• **EXERCISE INSTRUCTIONS**
If a line of the records holds the word "span", copy it out.
*** DATA RECORDS ***
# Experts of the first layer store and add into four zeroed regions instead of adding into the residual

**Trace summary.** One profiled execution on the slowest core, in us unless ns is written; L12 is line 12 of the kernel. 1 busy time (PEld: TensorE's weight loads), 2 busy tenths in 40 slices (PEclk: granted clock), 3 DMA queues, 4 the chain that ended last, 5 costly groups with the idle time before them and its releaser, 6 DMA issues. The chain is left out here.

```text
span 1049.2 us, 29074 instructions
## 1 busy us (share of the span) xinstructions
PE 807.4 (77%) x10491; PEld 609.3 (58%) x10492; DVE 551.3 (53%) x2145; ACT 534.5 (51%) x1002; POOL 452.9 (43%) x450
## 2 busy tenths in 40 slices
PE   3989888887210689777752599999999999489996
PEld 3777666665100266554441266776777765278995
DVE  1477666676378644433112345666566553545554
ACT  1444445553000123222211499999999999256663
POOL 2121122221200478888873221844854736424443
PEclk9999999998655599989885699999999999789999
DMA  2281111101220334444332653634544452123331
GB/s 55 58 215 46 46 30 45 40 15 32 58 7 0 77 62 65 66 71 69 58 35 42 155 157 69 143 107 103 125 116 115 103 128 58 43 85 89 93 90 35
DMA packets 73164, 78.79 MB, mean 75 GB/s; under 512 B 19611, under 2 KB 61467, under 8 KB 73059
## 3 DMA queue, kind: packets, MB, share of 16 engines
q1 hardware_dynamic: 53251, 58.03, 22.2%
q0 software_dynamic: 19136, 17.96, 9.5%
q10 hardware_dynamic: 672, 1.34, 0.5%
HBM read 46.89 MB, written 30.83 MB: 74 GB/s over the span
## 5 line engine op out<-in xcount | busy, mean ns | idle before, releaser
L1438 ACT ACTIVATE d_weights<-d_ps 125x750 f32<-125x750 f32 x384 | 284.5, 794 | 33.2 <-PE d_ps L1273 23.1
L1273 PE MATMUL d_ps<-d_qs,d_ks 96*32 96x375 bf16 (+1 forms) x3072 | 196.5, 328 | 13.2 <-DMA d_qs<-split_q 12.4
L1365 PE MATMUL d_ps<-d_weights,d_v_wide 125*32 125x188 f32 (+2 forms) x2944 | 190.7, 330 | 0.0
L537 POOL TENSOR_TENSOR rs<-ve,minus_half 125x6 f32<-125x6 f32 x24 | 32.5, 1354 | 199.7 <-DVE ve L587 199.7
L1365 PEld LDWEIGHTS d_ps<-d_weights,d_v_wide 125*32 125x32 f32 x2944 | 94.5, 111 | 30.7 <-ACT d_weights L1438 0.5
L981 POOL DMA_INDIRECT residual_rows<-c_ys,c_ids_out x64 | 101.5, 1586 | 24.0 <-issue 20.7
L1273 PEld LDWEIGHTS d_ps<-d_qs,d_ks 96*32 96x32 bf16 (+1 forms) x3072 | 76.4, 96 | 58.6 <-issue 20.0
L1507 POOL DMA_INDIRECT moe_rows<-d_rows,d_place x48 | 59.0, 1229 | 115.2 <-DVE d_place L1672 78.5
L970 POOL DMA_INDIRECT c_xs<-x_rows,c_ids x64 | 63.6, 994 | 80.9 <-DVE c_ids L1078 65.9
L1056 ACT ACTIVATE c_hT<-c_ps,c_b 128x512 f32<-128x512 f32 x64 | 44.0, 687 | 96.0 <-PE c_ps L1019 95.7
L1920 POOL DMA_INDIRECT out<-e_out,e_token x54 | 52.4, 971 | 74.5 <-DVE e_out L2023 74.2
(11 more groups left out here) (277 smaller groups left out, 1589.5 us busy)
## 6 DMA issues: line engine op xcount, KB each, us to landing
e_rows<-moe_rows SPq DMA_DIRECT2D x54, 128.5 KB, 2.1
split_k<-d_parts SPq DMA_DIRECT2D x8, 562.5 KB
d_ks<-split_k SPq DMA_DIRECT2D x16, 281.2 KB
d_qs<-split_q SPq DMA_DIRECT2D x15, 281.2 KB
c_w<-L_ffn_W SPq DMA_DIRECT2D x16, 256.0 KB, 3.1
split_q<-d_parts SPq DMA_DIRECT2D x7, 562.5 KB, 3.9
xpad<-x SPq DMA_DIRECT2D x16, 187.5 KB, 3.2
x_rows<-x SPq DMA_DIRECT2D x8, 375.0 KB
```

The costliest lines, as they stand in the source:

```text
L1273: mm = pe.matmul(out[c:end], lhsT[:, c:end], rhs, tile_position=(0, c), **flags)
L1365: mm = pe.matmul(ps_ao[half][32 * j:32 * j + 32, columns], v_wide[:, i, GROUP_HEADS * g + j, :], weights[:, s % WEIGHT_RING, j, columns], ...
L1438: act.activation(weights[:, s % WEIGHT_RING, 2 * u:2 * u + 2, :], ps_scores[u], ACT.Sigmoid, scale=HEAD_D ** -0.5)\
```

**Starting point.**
*** End of DATA RECORDS ***
• **RESULT FOR THIS EXERCISE**
span 1049.2 us, 29074 instructions
## 1 busy us (share of the span) xinstructions
HBM read 46.89 MB, written 30.83 MB: 74 GB/s over the span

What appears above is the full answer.